Thanks to everyday artificial intelligence like Alexa, Siri, and Google Home, users have come to expect to use simple sentences and queries to communicate with their devices. But while you can give your smart home device a simple statement to find out about weather, movie times, or other benign things, that same ease of communication hasn't translated into the industrial space, where more and more collaborative robots (cobots) are working alongside humans.
In a new paper, presented at the International Joint Conference on Artificial Intelligence (IJCAI) in Australia in August, researchers from MIT’s Computer Science and Artificial Intelligence Laboratory (CSAIL) described their work developing a system called “commands in context” (ComText) that allows robots to understand a wide range of commands that require contextual knowledge about the world around them.
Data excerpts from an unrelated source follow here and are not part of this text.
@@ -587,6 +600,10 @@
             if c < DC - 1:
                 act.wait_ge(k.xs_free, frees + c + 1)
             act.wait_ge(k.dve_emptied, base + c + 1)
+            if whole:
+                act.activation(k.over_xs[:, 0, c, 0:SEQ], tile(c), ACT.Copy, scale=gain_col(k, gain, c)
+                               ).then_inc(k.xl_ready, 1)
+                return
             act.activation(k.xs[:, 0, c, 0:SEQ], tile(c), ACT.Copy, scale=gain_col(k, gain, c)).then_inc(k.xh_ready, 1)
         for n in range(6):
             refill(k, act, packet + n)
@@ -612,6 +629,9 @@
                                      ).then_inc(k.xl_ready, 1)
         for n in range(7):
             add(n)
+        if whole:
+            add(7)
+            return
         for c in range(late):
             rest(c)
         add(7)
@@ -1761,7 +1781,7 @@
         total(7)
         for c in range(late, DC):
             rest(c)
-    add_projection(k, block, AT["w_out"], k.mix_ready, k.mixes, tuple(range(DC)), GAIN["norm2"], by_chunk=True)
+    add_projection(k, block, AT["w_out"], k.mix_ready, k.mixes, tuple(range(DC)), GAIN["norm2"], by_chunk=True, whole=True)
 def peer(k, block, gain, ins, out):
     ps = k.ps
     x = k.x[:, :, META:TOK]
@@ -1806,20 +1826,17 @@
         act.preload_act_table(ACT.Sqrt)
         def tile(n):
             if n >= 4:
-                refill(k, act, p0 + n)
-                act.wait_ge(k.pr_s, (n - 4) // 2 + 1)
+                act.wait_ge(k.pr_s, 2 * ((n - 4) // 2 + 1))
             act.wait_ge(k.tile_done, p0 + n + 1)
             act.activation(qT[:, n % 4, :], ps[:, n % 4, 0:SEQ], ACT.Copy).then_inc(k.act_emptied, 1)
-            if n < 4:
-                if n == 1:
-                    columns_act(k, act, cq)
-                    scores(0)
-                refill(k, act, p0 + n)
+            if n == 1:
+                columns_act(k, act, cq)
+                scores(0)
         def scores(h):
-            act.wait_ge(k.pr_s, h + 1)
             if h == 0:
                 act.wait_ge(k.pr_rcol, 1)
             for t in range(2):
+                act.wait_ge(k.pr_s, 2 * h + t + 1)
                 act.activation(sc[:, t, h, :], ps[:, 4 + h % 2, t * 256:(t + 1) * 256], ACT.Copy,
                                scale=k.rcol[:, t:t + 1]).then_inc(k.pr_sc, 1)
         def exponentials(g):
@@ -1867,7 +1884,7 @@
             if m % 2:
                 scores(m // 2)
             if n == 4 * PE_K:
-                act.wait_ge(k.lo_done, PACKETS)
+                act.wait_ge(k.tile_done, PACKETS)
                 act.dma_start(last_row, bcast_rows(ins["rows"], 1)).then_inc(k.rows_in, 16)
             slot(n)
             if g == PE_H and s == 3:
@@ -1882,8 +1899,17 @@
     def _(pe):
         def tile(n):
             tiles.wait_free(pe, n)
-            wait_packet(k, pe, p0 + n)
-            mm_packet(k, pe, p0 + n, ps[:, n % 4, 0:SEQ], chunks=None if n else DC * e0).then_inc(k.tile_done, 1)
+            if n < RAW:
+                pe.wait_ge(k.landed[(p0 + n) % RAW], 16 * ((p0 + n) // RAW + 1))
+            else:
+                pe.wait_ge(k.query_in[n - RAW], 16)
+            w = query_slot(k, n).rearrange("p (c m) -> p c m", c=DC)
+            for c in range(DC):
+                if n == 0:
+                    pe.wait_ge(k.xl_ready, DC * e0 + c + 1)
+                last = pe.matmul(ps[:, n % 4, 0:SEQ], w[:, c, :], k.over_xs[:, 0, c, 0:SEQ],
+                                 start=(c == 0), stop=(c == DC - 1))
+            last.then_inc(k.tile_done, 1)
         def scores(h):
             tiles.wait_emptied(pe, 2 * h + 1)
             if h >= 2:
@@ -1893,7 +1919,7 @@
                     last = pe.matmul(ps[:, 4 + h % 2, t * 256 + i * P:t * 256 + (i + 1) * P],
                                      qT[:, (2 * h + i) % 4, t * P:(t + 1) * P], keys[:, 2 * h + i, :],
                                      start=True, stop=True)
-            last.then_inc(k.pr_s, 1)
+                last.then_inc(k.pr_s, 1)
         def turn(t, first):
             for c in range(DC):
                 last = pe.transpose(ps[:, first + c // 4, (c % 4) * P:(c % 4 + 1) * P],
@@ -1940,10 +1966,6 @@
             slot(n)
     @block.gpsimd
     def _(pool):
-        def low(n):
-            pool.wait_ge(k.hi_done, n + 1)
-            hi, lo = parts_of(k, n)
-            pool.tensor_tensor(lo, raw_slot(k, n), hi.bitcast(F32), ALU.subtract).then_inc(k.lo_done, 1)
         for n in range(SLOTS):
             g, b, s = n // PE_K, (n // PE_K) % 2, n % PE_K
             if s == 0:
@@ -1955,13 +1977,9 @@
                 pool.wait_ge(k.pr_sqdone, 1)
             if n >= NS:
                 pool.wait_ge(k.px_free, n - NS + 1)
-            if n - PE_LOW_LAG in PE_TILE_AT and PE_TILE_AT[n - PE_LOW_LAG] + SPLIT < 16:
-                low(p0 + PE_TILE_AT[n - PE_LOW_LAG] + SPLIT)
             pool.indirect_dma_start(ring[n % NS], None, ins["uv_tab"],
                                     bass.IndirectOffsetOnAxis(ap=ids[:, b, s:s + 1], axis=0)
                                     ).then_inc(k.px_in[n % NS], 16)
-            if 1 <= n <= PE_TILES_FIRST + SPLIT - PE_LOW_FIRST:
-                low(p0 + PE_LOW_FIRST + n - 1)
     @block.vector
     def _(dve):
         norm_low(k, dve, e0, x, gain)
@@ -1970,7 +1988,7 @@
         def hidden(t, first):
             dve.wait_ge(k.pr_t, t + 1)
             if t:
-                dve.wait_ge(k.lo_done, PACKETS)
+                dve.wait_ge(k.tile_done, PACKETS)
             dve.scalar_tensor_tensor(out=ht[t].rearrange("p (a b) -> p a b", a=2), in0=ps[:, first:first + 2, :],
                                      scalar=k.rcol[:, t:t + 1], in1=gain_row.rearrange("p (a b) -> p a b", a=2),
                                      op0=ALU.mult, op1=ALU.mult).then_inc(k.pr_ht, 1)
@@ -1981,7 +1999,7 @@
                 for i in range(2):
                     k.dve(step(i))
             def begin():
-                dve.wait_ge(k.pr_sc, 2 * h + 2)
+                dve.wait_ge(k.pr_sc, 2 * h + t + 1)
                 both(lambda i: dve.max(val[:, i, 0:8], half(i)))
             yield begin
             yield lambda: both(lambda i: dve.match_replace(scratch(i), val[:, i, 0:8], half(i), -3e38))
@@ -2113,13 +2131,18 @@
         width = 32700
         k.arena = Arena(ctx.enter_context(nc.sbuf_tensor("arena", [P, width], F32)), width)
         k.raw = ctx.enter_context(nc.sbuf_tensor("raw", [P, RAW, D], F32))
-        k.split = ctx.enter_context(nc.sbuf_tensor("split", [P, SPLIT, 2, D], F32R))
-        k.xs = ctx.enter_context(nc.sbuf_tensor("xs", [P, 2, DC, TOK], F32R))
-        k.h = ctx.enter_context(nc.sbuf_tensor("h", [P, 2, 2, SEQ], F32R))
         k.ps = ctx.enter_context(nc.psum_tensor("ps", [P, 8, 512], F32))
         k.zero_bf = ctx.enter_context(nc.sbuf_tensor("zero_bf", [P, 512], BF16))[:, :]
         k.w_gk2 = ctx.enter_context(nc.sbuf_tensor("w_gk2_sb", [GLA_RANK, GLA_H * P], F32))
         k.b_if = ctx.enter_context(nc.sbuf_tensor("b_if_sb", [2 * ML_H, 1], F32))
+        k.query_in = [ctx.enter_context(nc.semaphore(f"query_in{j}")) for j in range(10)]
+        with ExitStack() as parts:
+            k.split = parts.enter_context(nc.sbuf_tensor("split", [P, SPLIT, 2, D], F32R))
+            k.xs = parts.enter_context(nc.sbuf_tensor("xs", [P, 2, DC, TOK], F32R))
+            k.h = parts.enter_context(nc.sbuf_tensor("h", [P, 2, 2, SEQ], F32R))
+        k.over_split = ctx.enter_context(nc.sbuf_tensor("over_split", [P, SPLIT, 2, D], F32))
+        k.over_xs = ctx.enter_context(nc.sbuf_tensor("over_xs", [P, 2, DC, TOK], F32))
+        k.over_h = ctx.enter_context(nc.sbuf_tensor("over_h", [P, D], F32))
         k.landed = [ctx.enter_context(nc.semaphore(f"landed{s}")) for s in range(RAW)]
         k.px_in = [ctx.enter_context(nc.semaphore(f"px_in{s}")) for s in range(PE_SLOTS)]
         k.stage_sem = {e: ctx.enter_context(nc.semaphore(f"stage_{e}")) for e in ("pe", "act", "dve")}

In their study the researchers loaded ComText onto a Rethink Robotics Baxter robot and had it perform a variety of tasks after receiving verbal cues and commands. The researchers would place objects (like a box of Cheez-Its) onto a table and tell the robot, “This is my box.” From there when told, “Pick up my box” the robot is able to find the correct object and pick it up.
The CSAIL team released a video of some of their tests:
According to their paper the robot was able to perform the correct task 92.5% of the time by combining prior knowledge from verbal statements with visual observations of its workspace. What's more the robot is able to accrue knowledge over time and further adjust its actions. Telling the robot, “The box and the can are my snack,” for example will result in in picking up both objects when it is told, “Pick up my snack.”
“Where humans understand the world as a collection of objects and people and abstract concepts, machines view it as pixels, point-clouds, and 3D maps generated from sensors,” Rohan Paul, a CSAIL postdoc and one of the lead authors of the paper, told MIT. “This semantic gap means that, for robots to understand what we want them to do, they need a much richer representation of what we do and say.”
The difference, according to Paul and his team, lies in understanding that language is a “grounded” experience, that is, the meanings of words can change given context or sensory-motor cues. You can look up a term like “heavy” in the dictionary to understand what it means, but “heavy” means entirely different things to, say, the average person versus a professional Crossfit athlete. In other words, we have to interact with the world to really grasp what certain words mean. “Grounding a command necessitates a representation for past observations and interactions; however, maintaining the full context consisting of all possible observed objects, attributes, spatial relations, actions, etc., over time is intractable,” the paper said.
The researchers found a solution in a time-based model, called Temporal Grounding Graphs, that is able to understand the context of verbal utterances. A key limitation of current models is that they assume the world is static -- a not entirely unreasonable assumption given that many robots are, in fact, locked into static environments in which they perform the same repetitive tasks over and over. However, greater collaboration with humans will requires robots to have a better contextual understanding. Right now a human worker could ask a cobot to, “Hand me my wrench” but unless that wrench is in a designated place, matches what the robot already knows of a wrench, and is not surrounded by similar wrenches, the robot will have a good deal of trouble with the task. “Even a simple statement such as 'The fruit I placed on the table is my snack' followed by the command 'Pack up my snack' requires reasoning about previous observations of the actions of an agent,” the paper said.
|Using ComText a Baxter robot was able to identify and interact with objects based on verbal declarations and visual observations. (Image source: MIT CSAIL)|
Granted, this demonstration does not represent a fully seamless verbal interaction with a robot. Ideally a system would have to allow a robot to infer things based solely on visual cues and actions around objects. Your coworker can discern a tool belongs to you by virtue of watching you use it. There's no need for a verbal declaration. The team from CSAIL is hoping further iterations of its model will achieve results like this as well as more complex interactions.
“We intend to extend this model to ground to sequences of actions and collections of objects, to engage in dialog while executing multi-step actions, to keep track of and infer the locations of partially observed objects, and to serve as a basis for a grounded and embodied model of language acquisition,” the paper said.